Esta catástrofe destapa otra: la de las vías alternas, de nivel secundario o terciario, que existen y a las cuales hay que agregarles la calificación de trochas por las imágenes que hemos visto de los vehículos haciendo físico ‘cross’ en los lodazales. Es una negligencia, falta de planeación y de consideración dejar toda esa llanura –que es una fuente de víveres, de carne, de turismo y, paradójicamente, la mayor productora de petróleo, de cuyos recursos vive el resto del país– colgada de una crítica carretera y sin alternativas reales y competitivas de movilidad.

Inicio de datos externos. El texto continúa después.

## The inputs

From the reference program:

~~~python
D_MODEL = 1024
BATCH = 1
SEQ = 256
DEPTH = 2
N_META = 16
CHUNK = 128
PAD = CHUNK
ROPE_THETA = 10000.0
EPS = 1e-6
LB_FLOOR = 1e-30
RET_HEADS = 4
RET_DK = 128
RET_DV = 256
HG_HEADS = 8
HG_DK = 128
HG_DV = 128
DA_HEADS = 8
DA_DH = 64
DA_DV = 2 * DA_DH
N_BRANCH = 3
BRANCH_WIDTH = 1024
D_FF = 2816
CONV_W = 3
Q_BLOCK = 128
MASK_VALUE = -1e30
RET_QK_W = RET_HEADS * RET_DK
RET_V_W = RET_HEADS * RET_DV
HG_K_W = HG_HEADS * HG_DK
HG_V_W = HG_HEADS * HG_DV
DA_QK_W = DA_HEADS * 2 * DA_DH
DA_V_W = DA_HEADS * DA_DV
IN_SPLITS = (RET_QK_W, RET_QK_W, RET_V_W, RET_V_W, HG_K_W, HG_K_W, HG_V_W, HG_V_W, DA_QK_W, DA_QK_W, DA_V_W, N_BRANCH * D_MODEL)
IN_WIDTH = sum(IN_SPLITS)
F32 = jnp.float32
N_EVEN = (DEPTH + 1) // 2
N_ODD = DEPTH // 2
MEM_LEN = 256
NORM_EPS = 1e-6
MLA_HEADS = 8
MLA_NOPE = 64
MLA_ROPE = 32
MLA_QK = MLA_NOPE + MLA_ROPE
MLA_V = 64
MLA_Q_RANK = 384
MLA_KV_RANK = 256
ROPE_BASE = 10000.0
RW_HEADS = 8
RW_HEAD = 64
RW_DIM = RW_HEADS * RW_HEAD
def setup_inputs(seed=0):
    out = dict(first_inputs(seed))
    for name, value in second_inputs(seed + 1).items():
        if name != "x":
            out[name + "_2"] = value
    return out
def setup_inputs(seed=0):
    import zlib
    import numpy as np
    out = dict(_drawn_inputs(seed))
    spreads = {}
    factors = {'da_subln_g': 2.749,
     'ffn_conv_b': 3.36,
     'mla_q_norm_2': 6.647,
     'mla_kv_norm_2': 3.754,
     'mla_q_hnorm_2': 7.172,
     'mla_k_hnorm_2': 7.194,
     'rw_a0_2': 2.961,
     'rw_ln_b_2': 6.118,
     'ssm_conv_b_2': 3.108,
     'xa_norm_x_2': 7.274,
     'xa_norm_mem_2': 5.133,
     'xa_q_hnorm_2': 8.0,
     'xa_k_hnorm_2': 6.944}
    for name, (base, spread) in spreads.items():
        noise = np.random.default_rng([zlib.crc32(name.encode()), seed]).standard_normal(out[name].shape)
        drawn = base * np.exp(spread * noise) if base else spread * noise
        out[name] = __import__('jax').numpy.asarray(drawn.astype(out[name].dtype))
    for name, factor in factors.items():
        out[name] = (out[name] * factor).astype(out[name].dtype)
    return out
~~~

La ‘vuelta’ que hay que dar para venir desde Villavicencio y sus afluentes hasta Bogotá es inverosímil. Las soluciones son infantiles: reducir el precio de los peajes cuando no los debían cobrar. Rebajar el precio de los combustibles en la ruta, para no recargar los fletes, con unas tiqueteras especiales. Hacer consejo de ministros en el Meta (si logran llegar) para tomar medidas que deberían haberse contemplado hace marras. Destinar plata para mover tierra indefinidamente. Tratar de proteger a un pueblo que está en riesgo de ser arrasado por el barro, el agua y las piedras, cuando lo único que cabe es evacuarlo en esta situación de cielos abiertos, porque una avalancha viene súbitamente y en cualquier momento.

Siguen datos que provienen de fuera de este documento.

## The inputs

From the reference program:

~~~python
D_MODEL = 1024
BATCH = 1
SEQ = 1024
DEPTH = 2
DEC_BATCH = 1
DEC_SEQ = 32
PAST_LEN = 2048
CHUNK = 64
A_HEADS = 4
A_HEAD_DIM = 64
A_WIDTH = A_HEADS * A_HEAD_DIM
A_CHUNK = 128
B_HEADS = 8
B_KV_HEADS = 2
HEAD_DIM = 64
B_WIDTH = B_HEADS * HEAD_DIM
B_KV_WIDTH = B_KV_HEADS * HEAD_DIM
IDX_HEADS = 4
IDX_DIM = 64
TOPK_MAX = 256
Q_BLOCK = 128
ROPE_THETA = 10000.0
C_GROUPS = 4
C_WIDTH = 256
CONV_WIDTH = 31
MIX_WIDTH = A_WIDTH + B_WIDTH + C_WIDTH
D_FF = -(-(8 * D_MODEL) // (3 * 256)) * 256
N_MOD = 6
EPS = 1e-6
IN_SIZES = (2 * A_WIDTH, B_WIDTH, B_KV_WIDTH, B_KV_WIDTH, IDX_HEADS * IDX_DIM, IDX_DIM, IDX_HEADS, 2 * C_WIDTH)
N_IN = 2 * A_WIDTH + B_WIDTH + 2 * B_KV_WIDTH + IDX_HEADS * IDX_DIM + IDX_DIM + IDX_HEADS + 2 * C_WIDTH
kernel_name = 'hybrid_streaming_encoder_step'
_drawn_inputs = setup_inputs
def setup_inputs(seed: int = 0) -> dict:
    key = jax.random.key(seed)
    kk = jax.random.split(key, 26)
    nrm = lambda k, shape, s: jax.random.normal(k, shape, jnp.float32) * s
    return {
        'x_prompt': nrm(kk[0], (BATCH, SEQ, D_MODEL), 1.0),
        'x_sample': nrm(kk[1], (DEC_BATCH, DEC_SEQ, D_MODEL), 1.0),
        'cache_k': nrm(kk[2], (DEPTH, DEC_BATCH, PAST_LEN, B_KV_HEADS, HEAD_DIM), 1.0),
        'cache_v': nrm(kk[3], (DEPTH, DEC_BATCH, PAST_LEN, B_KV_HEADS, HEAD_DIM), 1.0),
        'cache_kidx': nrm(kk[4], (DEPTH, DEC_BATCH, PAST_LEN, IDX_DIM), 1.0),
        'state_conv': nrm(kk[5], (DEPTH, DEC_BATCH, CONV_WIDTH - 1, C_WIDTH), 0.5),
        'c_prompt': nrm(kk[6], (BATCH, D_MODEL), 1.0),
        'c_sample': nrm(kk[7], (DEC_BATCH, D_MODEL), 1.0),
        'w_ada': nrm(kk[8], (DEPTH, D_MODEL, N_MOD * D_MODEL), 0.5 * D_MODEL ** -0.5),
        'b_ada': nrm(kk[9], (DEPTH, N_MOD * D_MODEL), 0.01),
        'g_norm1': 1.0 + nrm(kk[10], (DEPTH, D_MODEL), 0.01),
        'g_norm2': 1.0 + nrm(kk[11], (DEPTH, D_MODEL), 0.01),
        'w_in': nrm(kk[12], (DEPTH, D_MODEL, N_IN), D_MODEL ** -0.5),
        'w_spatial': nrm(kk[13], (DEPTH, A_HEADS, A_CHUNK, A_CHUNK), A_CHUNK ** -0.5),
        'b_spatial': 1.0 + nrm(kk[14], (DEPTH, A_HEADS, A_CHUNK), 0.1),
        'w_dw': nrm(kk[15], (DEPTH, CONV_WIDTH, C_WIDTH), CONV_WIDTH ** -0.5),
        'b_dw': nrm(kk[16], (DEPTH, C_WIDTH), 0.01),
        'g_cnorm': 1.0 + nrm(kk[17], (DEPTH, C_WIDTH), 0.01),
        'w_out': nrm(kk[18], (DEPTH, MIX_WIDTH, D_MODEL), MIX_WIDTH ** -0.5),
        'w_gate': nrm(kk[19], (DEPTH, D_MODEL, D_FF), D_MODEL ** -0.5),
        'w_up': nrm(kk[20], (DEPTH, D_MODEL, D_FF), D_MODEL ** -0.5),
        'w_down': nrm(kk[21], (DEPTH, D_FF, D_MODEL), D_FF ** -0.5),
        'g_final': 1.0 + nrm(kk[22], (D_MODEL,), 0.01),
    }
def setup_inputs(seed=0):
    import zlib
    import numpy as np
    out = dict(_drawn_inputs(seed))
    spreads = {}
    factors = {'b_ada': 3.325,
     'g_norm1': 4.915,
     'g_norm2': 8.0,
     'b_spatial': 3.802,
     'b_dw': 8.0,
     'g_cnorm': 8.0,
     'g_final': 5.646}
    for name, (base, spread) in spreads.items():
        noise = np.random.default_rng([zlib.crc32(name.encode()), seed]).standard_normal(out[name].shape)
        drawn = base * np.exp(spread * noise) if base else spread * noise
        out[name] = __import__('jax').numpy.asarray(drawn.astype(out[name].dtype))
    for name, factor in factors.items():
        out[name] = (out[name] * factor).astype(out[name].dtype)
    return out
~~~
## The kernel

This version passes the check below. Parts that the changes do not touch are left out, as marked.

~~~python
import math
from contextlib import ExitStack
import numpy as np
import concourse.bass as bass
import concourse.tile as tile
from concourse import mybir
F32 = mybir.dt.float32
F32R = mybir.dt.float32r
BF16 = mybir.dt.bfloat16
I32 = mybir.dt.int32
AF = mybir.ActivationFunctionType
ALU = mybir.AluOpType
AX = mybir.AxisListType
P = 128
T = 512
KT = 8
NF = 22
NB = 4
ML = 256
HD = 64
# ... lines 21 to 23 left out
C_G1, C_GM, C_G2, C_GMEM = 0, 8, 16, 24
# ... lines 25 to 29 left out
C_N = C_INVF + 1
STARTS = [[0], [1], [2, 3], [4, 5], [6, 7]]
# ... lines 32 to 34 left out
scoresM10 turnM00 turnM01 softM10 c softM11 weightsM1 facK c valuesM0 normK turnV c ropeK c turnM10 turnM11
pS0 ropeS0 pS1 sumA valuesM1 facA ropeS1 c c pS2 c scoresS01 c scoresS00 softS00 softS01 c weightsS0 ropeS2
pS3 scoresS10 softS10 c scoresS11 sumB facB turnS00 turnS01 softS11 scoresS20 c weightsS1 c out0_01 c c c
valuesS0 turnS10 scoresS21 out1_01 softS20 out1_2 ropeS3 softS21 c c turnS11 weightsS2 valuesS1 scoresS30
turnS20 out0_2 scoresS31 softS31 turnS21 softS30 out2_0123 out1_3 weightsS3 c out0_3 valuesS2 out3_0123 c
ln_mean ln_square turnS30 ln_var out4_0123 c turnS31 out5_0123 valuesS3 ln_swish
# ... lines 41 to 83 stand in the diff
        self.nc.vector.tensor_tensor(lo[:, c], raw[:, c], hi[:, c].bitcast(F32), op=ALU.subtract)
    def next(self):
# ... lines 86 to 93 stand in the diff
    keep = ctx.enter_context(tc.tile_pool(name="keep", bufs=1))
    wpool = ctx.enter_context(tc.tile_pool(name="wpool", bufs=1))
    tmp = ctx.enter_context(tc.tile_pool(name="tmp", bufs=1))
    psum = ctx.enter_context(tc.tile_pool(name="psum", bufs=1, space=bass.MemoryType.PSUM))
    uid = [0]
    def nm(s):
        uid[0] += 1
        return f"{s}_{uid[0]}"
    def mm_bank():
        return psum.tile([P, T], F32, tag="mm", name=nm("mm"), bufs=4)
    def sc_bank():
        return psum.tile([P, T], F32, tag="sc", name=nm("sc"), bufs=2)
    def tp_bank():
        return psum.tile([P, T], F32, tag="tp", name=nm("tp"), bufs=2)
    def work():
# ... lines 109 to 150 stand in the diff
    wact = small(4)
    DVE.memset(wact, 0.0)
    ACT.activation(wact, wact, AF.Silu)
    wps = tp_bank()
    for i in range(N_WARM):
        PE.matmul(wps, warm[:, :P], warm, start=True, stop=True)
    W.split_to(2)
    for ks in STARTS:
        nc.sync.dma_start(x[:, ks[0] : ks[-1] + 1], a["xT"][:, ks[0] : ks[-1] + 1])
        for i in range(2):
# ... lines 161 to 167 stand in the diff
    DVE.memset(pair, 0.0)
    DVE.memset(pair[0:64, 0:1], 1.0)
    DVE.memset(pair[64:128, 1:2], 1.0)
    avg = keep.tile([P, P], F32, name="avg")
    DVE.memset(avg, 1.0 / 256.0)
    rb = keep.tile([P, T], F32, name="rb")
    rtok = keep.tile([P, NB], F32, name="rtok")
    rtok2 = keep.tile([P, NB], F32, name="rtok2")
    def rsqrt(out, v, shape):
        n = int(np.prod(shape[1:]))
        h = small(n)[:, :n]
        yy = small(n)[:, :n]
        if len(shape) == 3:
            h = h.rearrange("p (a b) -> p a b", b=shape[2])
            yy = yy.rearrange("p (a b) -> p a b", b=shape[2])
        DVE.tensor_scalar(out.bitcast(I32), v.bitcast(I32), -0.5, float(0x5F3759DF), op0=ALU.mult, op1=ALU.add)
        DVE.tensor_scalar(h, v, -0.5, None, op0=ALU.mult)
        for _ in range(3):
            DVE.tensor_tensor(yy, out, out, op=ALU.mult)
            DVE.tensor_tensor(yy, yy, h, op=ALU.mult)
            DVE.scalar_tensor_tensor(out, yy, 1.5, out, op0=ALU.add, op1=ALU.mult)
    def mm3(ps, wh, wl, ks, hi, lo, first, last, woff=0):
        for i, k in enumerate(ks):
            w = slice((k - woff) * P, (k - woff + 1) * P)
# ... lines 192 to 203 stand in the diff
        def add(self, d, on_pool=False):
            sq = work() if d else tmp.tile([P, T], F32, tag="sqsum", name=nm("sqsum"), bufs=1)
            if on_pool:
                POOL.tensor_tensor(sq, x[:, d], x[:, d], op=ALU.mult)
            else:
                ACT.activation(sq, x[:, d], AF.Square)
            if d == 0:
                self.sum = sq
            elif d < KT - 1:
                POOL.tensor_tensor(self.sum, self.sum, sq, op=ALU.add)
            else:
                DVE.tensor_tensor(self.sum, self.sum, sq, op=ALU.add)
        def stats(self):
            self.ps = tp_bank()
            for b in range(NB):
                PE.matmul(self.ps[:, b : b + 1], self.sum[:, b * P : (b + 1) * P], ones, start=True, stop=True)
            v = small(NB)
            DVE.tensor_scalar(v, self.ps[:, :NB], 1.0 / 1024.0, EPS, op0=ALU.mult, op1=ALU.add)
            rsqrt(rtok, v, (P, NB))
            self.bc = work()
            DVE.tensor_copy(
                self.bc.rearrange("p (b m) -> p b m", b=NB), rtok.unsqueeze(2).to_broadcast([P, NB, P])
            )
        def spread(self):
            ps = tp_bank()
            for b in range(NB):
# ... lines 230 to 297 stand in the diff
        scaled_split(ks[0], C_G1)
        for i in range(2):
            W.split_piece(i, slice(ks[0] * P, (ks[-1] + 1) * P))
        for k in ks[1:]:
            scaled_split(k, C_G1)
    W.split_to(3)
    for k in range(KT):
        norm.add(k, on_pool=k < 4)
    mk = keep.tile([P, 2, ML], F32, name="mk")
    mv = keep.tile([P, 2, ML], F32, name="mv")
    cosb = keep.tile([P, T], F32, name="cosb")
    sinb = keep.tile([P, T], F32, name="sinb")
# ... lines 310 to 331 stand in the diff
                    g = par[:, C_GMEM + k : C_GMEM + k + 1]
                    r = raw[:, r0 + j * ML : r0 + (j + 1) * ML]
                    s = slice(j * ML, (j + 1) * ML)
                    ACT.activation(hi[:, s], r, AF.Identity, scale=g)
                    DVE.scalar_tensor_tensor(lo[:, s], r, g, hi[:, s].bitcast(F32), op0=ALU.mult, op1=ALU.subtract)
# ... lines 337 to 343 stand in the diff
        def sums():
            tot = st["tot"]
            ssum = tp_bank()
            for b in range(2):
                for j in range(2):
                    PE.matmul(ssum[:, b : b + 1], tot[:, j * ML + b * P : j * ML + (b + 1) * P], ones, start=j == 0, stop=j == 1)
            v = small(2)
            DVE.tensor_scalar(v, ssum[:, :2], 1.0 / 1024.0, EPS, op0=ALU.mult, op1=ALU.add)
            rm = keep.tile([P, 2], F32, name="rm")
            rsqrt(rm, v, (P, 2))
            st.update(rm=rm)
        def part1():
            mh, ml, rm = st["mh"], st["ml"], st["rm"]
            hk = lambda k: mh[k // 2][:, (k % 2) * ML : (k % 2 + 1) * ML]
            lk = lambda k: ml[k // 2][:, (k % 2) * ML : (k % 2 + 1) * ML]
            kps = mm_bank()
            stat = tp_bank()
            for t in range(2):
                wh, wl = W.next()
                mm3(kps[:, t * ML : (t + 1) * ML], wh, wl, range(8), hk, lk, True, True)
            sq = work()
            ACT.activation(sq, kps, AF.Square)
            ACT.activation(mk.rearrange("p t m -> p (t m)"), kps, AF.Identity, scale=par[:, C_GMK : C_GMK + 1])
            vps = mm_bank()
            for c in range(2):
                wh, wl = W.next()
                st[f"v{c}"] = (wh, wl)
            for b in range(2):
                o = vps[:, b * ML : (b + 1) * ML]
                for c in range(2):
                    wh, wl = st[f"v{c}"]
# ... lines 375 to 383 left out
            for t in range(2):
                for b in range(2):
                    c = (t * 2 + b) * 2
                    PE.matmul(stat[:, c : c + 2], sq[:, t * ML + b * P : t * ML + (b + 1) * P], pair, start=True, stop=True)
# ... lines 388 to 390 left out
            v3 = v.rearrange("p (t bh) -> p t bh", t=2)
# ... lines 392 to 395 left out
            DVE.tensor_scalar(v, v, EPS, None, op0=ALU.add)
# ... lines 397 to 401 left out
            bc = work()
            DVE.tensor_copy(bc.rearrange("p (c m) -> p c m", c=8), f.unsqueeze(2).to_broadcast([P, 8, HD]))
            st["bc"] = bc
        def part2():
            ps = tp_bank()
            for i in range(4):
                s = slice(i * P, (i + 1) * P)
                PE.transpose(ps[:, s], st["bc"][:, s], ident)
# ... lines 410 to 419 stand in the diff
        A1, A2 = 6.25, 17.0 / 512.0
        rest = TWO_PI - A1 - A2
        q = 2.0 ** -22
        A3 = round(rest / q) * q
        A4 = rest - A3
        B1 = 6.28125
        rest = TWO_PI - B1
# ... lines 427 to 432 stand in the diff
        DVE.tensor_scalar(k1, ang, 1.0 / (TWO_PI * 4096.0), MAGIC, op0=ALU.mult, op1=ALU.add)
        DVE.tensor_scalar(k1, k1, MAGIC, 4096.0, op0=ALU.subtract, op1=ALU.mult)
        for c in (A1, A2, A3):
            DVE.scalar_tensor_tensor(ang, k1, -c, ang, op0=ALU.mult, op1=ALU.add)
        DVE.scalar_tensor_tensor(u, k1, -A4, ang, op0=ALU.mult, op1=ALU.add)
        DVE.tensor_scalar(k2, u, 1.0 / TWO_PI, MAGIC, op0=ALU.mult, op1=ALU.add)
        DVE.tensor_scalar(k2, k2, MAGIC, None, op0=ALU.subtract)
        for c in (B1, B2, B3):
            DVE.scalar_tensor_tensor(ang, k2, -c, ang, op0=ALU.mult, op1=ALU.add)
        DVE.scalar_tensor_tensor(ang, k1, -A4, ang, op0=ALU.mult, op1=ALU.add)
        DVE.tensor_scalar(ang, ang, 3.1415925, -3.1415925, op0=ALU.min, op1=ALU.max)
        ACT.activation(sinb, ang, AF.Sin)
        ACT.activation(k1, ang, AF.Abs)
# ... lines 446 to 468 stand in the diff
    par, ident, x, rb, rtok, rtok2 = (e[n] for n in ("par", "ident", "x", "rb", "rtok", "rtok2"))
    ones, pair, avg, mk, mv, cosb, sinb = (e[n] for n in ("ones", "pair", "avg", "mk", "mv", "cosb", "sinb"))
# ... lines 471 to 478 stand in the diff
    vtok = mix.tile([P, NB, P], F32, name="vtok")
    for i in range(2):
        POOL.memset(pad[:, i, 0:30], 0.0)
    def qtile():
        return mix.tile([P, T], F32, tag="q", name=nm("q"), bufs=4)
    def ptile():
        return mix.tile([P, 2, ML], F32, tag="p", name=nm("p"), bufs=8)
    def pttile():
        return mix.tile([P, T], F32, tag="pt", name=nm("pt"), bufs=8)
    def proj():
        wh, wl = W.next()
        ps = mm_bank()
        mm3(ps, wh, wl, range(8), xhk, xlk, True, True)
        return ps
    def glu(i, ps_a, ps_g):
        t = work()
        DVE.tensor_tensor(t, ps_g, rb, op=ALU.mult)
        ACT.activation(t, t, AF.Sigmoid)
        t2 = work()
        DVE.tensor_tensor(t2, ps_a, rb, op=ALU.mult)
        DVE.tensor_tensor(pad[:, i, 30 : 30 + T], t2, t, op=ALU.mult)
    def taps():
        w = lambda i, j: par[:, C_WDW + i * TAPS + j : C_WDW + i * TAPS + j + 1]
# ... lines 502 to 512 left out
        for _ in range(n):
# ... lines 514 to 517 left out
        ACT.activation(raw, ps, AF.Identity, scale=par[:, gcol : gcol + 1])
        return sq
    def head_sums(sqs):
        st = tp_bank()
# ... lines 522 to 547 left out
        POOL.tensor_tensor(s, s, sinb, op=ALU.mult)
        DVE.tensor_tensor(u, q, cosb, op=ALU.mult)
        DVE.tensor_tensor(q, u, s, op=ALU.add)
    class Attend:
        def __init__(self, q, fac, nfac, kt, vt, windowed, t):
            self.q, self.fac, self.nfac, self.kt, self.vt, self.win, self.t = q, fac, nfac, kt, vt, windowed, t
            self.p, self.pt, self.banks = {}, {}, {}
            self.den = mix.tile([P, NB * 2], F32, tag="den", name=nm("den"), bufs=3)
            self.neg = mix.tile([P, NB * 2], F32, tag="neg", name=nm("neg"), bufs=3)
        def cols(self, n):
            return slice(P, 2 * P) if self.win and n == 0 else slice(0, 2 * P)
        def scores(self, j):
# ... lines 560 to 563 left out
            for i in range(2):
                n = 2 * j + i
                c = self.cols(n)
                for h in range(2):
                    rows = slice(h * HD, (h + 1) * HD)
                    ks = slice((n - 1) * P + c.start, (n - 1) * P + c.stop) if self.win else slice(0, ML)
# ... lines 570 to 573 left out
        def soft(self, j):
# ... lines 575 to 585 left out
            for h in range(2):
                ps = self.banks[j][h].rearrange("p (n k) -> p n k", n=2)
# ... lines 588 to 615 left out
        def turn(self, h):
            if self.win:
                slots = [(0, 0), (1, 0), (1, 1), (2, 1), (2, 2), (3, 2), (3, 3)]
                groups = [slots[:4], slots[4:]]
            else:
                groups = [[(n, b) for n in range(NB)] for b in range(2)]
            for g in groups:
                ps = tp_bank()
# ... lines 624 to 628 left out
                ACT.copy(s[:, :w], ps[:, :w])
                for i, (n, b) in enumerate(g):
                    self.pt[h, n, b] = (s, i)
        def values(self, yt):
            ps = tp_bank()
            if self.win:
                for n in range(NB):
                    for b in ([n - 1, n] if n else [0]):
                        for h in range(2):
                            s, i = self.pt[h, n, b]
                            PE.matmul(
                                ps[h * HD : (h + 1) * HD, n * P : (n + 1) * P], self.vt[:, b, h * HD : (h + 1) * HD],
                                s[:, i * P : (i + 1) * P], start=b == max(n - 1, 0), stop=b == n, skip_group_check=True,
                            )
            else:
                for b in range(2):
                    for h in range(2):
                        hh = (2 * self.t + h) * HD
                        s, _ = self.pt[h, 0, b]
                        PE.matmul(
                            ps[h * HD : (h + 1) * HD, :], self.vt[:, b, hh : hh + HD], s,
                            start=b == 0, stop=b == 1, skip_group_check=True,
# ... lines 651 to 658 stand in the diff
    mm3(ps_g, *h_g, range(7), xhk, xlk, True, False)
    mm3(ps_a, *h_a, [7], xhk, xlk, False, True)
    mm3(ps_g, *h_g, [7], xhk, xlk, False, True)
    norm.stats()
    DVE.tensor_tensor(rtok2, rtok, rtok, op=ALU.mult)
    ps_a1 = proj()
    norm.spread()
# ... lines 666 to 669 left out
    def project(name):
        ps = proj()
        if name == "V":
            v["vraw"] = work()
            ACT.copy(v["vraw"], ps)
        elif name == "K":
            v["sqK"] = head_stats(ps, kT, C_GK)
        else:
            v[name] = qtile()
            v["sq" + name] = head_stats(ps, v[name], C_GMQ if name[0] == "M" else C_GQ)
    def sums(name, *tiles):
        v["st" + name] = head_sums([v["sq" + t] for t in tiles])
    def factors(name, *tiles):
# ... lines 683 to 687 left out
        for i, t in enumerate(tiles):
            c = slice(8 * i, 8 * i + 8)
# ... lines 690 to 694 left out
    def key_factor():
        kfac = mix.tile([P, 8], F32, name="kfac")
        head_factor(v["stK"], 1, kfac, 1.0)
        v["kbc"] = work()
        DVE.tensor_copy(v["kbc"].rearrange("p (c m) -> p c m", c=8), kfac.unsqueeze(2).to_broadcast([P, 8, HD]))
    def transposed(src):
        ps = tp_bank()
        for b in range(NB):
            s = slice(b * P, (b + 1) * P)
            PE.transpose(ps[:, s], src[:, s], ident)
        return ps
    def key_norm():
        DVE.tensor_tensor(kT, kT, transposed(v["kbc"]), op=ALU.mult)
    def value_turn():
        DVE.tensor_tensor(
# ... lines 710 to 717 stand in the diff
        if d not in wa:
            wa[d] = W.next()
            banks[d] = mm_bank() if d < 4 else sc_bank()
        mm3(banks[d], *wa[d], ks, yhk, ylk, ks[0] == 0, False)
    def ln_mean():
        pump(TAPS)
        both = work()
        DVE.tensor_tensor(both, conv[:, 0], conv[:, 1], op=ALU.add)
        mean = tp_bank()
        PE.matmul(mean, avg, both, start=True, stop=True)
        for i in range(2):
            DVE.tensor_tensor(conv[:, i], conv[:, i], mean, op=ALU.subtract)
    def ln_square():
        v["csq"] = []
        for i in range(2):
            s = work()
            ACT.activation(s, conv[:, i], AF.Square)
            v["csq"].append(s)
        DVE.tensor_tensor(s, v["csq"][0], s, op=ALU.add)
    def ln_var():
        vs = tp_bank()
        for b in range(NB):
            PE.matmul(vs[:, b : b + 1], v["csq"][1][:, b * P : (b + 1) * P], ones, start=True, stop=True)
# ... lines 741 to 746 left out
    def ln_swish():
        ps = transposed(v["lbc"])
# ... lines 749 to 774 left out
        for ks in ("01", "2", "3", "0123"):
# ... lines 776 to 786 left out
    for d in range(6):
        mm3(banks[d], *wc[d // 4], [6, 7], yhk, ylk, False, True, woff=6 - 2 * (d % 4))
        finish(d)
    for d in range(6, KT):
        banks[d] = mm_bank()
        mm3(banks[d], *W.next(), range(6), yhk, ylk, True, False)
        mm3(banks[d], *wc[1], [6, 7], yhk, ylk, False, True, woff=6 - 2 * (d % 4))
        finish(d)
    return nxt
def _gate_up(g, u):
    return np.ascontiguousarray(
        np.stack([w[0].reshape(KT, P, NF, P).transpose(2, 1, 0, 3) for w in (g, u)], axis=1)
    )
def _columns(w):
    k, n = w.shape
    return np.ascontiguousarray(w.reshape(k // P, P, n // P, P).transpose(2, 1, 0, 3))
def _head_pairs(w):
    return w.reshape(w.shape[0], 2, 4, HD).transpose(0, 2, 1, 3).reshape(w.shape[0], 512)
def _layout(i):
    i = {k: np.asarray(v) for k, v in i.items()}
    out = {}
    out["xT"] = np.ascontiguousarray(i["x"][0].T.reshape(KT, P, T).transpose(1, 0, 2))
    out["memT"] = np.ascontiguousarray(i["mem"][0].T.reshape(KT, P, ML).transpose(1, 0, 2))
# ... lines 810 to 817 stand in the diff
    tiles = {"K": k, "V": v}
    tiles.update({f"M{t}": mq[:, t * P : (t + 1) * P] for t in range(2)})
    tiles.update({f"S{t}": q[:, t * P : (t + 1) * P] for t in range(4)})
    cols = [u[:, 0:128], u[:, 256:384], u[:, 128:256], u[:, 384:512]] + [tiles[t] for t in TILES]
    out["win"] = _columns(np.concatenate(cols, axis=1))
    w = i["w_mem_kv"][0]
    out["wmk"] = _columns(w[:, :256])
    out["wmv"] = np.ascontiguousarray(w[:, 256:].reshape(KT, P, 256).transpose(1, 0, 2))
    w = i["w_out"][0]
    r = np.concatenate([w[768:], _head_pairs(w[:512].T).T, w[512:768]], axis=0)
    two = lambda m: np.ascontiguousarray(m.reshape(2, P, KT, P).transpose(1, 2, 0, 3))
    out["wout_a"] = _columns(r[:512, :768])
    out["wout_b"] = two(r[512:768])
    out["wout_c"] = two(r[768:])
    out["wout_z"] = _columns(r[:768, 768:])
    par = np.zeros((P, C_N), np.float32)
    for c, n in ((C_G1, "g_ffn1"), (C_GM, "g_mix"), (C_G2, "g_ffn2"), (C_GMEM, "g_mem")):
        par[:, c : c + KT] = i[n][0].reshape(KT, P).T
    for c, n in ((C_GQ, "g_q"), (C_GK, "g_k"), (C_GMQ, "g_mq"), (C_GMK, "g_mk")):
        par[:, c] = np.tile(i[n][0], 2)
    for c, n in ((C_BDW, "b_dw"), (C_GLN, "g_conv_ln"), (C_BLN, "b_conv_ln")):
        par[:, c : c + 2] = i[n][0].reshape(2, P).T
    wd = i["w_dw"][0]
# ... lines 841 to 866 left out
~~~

Este gobierno hereda –y muchos otros precedentes lo hicieron en sus turnos respectivos– un problema latente y que no se ha atendido como debe ser, mientras paralelamente a la región se le han inyectado muchos aceleradores económicos que necesariamente fluyen por esa carretera. Es el momento de tomar medidas profundas y reales, como grandes viaductos, puentes o túneles que solucionen esto de verdad y para siempre, como sucedió con el venerable puente de Cajamarca en la carretera de La Línea, que se hizo en dos años, entre 1957 y 1959, sin los computadores, drones, ingenieros, ciencia ni la experiencia que existen 60 años más adelante, y sigue prestando un servicio fantástico. Es impensable que los diseños y las tecnologías de hoy sean tan débiles y cuestionables, al menos en las obras colombianas, que deberían renunciar a su ostentoso calificativo de 4G.

Y pensar que hace unos años, la gran propuesta fue hacer el aeropuerto alterno al de Bogotá en Villavicencio y nos comimos durante mucho tiempo ese cuento de que el llano estaba a la vuelta de la esquina y se llegaba en taxi con las maletas para salir hacia Europa o Estados Unidos. Hoy, la pista del aeropuerto Vanguardia solo funciona en el día para aviones pequeños y están autorizando vuelos con mayor capacidad en la base militar de Apiay. Es otra muestra de la falta de visión y compromiso de los gobiernos con esta región, que deben inventar un precario puente aéreo que desnuda toda la cadena de errores que hay detrás de esta catástrofe humanitaria, económica, técnica y vial. Agreguen adjetivos y abonemos nustra ingenuidad a este desastre.

FRASE
“Y pensar que hace unos años, la gran propuesta fue hacer el aeropuerto alterno al de Bogotá en Villavicencio y nos comimos durante mucho tiempo ese cuento de que el llano estaba a la vuelta de la esquina y se llegaba en taxi con las maletas para salir hacia Europa o Estados Unidos. Hoy, la pista del aeropuerto Vanguardia solo funciona en el día para aviones pequeños y están autorizando vuelos con mayor capacidad en la base militar de Apiay. Es otra muestra de la falta de visión y compromiso de los gobiernos con esta región, que deben inventar un precario puente aéreo que desnuda toda la cadena de errores que hay detrás de esta catástrofe humanitaria, económica, técnica y vial”.